02 Feb Giordano Bruno, rebelde sin causa
Fue condenado a muerte por defender sus «revolucionarias» ideas científicas: afirmar que la Tierra gira alrededor del Sol. Al menos aparentemente, porque su “herejía” podría ir más allá de las teorías científicas y haber sido el detonante de una escisión que aún persiste en nuestro mundo occidental: la ruptura entre ciencia y religión. Por si fuera poco, coqueteó con la magia e hizo gala de una envidiable -y peligrosa- independencia intelectual. Cuatrocientos años después, la figura de Giordano Bruno resulta más actual y polémica que nunca.
¿Publicado originalmente en la revista Más Allá en febrero del 2000)
Hace 400 años, el 17 de febrero de 1600, Giordano Bruno ardía en la hoguera. Perseguido por los calvinistas, excomulgado por los protestantes y finalmente condenado por la Santa Inquisición como «herético impenitente, pertinaz. obstinado expulsado del seno de la Iglesia católica», fue entregado al brazo secular de la Iglesia católica para que la condena se cumpliera.
Pero, ¿quién fue Giordano Bruno? ¿Por qué este italiano que nació en Nola (una localidad cercana a Nápoles) en 1548, y que ingresó en un convento dominico en 1563, fue repudiado, perseguido y condenado hasta la muerte por algunas de las corrientes religiosas al uso?

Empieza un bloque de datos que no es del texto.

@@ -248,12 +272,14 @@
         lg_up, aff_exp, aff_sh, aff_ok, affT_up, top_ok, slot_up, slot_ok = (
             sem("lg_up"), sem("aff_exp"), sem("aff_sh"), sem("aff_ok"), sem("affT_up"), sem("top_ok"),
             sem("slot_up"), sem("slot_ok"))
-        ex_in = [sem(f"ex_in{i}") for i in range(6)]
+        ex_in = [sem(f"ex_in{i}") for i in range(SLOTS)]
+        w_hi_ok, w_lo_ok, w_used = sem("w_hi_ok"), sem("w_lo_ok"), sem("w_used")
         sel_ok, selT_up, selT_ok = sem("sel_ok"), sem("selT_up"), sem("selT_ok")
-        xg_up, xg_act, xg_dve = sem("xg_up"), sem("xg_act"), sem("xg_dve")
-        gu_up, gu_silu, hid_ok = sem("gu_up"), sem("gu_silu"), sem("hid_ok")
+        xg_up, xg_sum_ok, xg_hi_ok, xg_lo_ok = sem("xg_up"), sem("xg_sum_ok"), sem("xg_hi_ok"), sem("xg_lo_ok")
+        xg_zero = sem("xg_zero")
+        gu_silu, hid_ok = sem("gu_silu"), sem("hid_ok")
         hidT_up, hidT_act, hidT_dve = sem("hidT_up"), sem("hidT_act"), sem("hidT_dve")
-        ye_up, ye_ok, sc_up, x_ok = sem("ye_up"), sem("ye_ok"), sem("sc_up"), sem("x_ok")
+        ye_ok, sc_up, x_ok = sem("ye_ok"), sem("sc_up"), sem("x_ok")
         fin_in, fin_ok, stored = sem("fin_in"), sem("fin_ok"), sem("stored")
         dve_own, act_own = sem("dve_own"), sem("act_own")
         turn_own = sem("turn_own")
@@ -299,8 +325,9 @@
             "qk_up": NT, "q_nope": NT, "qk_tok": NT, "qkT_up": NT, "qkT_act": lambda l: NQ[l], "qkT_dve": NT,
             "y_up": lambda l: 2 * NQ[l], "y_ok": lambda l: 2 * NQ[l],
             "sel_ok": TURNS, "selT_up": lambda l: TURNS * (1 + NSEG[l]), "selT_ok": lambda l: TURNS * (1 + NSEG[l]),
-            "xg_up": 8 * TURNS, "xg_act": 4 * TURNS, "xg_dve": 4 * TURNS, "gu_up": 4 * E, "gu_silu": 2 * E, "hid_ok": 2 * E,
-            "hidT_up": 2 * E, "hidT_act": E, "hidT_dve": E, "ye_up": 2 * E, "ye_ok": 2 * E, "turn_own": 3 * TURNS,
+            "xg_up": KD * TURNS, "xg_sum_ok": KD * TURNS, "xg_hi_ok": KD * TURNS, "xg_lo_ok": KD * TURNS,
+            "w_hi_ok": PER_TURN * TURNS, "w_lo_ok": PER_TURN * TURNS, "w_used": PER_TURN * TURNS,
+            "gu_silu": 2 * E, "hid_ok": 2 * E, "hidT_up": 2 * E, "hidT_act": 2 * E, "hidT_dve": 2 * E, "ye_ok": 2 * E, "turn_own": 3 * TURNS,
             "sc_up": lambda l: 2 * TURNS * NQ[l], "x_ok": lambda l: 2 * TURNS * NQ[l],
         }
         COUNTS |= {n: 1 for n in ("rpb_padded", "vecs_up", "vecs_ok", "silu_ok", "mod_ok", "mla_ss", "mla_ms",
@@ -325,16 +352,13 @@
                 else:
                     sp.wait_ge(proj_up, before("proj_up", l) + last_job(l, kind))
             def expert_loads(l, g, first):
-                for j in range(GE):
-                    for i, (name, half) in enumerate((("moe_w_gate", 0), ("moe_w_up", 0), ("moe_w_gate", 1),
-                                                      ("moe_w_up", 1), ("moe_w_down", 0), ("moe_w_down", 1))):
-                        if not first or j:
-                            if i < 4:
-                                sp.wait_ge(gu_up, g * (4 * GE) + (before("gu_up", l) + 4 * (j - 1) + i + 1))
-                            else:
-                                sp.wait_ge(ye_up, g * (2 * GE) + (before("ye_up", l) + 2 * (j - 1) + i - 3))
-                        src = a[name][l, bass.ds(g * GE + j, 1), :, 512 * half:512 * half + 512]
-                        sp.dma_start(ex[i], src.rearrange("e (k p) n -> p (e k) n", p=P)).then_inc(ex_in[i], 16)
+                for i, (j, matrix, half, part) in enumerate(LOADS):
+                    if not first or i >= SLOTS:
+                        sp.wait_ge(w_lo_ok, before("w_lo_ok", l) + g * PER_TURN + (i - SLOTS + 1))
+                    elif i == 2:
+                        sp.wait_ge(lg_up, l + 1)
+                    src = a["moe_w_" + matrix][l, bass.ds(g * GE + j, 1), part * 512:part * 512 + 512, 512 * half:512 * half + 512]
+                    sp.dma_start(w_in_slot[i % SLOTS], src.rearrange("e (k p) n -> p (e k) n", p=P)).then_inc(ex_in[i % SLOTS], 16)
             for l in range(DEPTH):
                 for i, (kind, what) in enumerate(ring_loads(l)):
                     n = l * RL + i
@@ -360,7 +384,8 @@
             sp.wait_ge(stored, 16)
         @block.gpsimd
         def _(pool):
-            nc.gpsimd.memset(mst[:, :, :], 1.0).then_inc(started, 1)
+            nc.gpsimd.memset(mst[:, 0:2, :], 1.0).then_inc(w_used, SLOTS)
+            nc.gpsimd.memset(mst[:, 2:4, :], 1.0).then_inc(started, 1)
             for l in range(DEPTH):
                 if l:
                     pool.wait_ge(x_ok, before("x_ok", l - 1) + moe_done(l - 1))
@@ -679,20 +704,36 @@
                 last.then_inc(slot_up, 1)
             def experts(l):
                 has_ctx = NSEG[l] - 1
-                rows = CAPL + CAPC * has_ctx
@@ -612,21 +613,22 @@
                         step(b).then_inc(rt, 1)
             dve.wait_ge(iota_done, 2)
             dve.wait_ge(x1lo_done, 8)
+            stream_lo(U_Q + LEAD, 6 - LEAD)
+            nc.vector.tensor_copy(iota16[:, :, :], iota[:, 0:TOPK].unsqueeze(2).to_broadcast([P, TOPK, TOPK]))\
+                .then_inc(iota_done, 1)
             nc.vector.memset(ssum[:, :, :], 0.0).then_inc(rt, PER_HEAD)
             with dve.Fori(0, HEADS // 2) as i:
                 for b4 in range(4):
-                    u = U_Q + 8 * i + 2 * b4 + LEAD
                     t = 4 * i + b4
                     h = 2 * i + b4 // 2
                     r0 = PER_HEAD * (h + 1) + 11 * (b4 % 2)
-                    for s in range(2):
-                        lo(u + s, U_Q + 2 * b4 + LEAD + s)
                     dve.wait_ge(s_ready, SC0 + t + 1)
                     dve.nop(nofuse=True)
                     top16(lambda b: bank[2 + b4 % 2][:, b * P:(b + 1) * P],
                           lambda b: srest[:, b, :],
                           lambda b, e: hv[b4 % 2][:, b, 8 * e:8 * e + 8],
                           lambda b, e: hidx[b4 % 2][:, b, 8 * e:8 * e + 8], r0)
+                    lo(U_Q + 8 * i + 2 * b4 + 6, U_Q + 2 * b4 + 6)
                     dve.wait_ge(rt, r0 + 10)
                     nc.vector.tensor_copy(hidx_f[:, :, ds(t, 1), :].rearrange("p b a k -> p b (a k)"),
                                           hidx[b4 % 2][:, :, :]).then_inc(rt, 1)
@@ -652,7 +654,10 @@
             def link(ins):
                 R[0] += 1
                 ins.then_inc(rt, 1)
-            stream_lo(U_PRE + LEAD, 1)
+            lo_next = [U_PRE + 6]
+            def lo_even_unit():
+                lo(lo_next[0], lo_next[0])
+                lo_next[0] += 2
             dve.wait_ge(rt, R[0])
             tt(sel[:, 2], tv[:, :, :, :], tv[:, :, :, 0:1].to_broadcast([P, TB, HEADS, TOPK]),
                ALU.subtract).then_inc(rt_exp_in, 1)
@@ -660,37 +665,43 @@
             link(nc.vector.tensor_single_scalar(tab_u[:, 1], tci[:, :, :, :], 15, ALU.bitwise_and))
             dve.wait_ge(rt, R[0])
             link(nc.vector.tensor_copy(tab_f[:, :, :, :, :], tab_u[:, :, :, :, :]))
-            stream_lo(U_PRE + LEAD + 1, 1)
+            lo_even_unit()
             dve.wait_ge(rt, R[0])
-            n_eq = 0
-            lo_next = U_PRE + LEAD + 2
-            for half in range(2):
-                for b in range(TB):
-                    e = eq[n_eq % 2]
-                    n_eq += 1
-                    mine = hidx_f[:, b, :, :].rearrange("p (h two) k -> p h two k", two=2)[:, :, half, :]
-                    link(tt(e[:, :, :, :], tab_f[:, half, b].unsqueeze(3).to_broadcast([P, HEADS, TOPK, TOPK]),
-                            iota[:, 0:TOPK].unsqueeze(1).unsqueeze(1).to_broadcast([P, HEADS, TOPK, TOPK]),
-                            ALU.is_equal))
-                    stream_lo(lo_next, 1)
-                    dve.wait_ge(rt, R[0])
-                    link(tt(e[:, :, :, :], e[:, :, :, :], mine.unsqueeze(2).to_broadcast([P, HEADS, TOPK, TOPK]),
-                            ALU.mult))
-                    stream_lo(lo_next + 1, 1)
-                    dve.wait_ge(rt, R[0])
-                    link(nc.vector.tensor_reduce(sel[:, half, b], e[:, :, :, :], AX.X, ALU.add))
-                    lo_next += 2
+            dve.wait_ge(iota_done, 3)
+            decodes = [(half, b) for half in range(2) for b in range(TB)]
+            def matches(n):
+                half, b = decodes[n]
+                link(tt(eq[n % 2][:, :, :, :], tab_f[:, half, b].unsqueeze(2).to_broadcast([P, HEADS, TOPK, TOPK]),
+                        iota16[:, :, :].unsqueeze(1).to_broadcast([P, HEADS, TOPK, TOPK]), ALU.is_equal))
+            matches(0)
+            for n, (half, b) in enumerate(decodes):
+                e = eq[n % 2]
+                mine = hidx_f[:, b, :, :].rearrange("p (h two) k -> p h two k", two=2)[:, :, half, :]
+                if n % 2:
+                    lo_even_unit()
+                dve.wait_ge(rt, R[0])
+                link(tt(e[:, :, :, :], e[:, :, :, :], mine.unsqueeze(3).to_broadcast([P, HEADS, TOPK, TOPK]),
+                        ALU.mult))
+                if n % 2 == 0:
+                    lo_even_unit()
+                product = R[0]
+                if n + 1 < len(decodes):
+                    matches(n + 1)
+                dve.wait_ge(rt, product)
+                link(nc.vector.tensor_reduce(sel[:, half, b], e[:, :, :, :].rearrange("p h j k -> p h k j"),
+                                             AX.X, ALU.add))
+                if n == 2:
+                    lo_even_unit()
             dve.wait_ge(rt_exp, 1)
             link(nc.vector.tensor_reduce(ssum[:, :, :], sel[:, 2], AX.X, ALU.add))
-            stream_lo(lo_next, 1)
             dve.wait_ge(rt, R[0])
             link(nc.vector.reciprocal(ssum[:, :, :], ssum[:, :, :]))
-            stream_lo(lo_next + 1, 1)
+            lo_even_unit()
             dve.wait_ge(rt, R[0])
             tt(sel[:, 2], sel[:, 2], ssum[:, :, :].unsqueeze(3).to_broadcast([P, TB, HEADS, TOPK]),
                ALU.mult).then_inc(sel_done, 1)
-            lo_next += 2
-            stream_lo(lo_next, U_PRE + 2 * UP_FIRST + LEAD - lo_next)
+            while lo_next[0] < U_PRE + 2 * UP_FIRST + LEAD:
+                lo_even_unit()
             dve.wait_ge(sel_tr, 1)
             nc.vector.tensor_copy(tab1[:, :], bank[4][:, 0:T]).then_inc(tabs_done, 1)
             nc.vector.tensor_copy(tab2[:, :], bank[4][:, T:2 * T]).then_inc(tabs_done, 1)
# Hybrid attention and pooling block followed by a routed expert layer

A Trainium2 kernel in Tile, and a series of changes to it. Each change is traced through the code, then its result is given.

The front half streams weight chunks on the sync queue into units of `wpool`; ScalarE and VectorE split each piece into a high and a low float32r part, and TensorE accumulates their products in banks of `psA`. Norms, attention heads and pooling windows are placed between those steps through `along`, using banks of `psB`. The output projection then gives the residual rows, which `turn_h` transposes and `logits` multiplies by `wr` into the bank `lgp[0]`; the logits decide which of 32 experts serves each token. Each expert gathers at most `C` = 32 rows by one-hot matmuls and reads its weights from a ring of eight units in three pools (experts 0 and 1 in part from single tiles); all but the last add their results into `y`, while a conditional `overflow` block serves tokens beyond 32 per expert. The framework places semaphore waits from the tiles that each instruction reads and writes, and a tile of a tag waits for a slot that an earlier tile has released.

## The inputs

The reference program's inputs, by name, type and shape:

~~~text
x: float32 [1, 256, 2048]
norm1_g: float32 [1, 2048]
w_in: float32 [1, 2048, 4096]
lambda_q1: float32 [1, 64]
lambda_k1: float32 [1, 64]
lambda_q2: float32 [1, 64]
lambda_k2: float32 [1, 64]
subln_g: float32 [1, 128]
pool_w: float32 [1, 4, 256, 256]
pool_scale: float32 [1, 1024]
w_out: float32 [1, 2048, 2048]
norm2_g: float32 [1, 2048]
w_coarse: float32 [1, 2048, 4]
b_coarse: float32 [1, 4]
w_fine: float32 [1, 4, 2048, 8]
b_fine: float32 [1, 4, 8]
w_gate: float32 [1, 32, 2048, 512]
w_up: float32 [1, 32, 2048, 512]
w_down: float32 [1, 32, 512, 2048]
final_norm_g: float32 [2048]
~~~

UN HOMBRE CON MUCHOS ROSTROS
Para unos propició una revolución en el campo científico, para otros fue un gran mago que confeccionó un tratado para conseguir el poder de los demonios, para unos terceros tuvo la osadía de cuestionar la virginidad de la Virgen María y el carácter divino de Cristo, y para unos más fue un propulsor de la libertad de pensamiento. Ciencia, magia y libertad es una mezcolanza sugestiva e inquietante a la que Bruno añadió unos ingredientes explosivos que activaron la espoleta de la susceptibilidad en los poderes de la época. ¿Qué ingredientes le llevaron a la muerte? Para algunos astrónomos, Giordano Bruno evitó que la teoría heliocéntrica de Copérnico -según la cual el Sol no es el que gira alrededor de la Tierra, sino que es esta la que gira alrededor del Sol- cayera en el olvido. Bruno construyó un puente entre Copérnico y Galileo lo suficientemente sólido como para cambiar toda la concepción científica sobre el Cosmos. Galileo, amigo de Bruno, confirmó entonces con sus observaciones a través del telescopio (se dice que lo inventó el propio Galileo) la puerta abierta por Copérnico. Y Galileo también murió condenado por la Inquisición, claro. Para algunos herméticos, Giordano Bruno recuperó la magia de los sacerdotes egipcios (ver uno de los recuadros), recogida por Hermes Trismegisto. Para ello elaboró un misterioso libro que lleva por título «Los treinta sellos», una de las más enigmáticas obras de Bruno, que tenía como finalidad formar a magos a través de un recorrido virtual por el Cosmos dibujado en unos diagramas. Bruno lo llamó mnemotecnia mágica.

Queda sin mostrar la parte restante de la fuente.